━━━ Available data ━━━

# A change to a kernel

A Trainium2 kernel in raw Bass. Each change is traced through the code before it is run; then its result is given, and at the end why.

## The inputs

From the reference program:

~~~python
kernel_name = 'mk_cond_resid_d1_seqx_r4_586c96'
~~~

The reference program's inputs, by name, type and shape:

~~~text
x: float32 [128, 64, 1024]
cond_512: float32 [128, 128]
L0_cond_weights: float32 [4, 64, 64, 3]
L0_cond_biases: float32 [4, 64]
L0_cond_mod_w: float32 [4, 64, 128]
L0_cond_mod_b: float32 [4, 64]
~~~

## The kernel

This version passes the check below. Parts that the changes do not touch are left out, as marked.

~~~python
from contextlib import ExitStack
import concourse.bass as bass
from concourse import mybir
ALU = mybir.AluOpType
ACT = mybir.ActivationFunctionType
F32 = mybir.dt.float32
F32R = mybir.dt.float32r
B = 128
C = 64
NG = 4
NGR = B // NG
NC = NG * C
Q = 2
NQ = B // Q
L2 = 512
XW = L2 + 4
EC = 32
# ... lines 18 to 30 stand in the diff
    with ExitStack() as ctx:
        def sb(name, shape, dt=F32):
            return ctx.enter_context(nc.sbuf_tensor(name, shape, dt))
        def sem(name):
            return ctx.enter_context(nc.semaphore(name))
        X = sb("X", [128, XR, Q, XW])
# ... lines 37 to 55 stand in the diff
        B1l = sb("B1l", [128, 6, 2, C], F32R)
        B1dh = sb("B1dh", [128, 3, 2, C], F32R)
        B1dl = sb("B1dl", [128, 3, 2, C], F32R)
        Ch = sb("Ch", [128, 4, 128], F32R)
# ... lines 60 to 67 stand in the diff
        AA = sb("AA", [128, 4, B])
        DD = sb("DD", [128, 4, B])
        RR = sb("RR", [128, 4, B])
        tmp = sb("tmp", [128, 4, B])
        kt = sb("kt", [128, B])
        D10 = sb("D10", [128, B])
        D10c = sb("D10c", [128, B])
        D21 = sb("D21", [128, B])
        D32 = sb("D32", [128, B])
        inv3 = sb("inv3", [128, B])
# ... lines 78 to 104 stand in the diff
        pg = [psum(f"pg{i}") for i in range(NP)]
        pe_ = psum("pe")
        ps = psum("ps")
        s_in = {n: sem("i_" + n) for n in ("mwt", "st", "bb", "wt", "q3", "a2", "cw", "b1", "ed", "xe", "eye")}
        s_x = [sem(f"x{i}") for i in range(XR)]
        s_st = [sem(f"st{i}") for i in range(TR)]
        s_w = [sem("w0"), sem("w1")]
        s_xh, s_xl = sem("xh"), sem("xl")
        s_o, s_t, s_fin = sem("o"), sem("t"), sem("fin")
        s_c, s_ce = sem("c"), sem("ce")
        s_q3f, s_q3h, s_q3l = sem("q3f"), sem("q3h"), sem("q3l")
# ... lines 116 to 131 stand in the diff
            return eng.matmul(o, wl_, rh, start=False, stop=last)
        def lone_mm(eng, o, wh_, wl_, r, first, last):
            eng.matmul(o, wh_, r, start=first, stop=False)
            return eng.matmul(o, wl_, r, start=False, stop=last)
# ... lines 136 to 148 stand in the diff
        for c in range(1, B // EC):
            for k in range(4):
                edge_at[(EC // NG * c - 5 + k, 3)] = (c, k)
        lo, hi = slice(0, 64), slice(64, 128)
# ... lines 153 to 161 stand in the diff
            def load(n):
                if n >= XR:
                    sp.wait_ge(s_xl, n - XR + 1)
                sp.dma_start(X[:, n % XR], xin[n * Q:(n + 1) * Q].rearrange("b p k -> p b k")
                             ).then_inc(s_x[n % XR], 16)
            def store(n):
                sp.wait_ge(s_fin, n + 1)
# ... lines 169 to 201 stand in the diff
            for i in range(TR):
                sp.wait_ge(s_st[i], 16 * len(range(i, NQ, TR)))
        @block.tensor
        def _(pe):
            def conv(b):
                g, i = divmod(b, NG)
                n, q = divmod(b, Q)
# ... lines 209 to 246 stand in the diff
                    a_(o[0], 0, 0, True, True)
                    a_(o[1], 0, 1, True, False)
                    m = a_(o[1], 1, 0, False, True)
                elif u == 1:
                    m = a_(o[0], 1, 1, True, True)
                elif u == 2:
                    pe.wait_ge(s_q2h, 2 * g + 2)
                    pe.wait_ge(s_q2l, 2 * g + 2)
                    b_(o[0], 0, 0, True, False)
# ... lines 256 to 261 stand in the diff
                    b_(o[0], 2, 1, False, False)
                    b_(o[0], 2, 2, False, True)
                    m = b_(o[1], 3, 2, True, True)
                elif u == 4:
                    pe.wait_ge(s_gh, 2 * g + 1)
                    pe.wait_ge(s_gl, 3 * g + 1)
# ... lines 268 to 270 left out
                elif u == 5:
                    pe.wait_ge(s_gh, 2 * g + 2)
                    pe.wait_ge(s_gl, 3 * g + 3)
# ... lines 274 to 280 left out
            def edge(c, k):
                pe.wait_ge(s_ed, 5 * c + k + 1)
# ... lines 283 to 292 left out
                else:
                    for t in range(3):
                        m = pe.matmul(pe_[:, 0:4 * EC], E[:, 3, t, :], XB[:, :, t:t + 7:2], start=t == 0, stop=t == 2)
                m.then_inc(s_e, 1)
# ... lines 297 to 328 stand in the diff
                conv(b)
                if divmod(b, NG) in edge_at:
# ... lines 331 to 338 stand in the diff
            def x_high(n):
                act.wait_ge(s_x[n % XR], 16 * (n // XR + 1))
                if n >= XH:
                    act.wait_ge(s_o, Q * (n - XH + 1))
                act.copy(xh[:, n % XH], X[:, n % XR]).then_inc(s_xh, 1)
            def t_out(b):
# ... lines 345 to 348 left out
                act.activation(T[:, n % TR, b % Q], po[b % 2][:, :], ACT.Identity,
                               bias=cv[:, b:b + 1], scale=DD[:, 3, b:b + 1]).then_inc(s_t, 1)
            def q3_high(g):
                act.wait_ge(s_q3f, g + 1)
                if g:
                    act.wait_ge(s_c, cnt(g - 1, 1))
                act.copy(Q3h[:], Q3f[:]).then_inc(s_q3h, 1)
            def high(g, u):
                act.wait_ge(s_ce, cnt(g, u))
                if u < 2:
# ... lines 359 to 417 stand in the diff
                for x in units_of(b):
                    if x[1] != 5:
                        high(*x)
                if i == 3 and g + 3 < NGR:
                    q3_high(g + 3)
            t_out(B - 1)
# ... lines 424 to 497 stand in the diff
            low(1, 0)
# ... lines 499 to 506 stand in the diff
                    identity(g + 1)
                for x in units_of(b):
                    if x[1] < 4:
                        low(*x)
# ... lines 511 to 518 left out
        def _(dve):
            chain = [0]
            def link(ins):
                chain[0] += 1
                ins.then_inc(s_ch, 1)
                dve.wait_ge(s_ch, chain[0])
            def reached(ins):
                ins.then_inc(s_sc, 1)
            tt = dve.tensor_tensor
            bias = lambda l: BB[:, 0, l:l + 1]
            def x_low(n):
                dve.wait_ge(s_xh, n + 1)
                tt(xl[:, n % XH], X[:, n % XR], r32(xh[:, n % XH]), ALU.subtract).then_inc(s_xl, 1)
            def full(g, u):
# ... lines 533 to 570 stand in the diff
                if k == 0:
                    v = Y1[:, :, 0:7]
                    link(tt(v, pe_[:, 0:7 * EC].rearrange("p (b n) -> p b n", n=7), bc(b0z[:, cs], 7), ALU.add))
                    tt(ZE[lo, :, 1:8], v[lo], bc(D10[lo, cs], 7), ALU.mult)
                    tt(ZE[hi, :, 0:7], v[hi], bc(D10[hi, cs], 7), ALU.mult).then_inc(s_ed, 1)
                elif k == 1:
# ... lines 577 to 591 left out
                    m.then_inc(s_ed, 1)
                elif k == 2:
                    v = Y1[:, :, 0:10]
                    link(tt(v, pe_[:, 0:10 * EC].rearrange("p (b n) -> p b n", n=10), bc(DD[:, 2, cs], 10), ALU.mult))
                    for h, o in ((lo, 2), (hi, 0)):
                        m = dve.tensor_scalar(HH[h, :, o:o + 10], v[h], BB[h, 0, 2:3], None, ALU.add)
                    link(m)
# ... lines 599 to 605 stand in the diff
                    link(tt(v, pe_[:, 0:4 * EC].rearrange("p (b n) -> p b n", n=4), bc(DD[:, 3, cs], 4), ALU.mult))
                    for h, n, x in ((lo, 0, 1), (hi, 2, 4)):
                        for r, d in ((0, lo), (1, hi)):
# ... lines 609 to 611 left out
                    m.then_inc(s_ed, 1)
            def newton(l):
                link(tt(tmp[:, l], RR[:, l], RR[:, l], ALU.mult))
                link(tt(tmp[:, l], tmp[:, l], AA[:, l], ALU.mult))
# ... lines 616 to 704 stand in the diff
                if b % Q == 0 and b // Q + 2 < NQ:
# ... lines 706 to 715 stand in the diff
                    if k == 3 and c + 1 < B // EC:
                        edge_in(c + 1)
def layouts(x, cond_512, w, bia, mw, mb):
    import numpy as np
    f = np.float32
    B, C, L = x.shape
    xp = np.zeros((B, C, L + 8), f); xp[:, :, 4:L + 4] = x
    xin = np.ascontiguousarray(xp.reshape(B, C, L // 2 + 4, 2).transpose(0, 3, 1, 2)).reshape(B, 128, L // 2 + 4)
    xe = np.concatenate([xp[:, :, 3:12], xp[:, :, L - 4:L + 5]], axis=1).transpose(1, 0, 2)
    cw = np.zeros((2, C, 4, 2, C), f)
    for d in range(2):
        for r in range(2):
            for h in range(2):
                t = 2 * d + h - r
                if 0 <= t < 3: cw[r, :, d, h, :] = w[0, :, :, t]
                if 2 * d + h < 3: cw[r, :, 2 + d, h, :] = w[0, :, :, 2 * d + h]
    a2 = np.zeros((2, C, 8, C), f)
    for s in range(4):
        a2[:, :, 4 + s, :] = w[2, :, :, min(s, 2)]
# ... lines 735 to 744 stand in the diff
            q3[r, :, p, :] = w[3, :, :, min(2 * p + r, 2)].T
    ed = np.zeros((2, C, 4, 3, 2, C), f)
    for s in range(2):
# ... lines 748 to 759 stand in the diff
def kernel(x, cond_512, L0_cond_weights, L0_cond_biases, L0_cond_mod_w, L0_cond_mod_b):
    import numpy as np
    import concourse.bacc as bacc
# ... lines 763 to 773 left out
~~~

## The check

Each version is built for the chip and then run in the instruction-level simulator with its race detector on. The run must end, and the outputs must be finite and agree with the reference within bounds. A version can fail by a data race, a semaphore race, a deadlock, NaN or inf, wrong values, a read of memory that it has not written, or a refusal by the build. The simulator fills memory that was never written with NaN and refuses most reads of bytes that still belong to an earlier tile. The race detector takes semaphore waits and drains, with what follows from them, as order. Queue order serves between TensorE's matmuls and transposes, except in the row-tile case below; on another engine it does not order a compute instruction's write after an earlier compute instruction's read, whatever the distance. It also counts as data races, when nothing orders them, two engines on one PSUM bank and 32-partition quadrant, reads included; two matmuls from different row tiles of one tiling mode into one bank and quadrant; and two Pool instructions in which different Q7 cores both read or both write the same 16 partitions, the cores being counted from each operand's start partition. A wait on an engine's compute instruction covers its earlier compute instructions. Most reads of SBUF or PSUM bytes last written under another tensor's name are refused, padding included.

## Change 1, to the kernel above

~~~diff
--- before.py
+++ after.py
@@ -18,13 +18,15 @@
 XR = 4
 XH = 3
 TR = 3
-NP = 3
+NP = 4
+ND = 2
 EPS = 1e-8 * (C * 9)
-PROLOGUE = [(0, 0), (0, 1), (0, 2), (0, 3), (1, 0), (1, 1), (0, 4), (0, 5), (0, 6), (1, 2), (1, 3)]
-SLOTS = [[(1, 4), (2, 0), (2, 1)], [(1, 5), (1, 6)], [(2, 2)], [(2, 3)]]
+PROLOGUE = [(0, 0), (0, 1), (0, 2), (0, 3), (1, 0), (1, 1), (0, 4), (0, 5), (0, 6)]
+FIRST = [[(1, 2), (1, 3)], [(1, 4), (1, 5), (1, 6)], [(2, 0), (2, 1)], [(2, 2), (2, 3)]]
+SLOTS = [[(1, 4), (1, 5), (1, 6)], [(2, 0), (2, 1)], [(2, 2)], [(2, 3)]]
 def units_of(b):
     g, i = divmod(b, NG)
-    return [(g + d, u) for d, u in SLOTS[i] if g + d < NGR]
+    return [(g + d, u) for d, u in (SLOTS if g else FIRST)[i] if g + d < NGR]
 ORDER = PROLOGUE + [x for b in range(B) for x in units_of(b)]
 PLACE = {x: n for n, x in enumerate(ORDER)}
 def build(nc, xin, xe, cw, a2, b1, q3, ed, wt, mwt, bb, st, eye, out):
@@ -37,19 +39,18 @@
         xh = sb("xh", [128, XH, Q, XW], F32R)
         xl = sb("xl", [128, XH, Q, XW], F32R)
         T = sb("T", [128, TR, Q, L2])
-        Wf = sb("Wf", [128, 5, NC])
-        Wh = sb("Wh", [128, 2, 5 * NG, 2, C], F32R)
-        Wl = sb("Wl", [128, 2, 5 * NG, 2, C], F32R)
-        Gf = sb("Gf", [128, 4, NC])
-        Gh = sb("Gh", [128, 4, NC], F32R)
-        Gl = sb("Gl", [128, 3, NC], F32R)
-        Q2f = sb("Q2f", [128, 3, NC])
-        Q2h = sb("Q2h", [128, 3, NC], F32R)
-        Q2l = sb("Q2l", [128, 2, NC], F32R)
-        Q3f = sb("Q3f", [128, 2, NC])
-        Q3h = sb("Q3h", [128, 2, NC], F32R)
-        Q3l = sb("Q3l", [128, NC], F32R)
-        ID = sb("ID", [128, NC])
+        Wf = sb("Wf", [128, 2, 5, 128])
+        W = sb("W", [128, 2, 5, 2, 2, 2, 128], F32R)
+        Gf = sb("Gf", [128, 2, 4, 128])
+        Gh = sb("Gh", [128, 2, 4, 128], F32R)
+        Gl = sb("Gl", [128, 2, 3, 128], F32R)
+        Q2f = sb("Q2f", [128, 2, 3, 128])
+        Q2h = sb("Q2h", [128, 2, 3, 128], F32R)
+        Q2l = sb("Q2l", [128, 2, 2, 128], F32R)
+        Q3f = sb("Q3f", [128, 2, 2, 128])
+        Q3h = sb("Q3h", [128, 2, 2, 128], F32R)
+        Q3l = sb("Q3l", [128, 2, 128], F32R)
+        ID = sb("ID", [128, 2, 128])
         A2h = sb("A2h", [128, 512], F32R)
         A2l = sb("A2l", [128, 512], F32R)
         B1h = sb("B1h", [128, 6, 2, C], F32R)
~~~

━━━

Directions:
In the entries above, some lines hold the string "before". Copy each of them.

Exercise solution:
A Trainium2 kernel in raw Bass. Each change is traced through the code before it is run; then its result is given, and at the end why.
--- before.py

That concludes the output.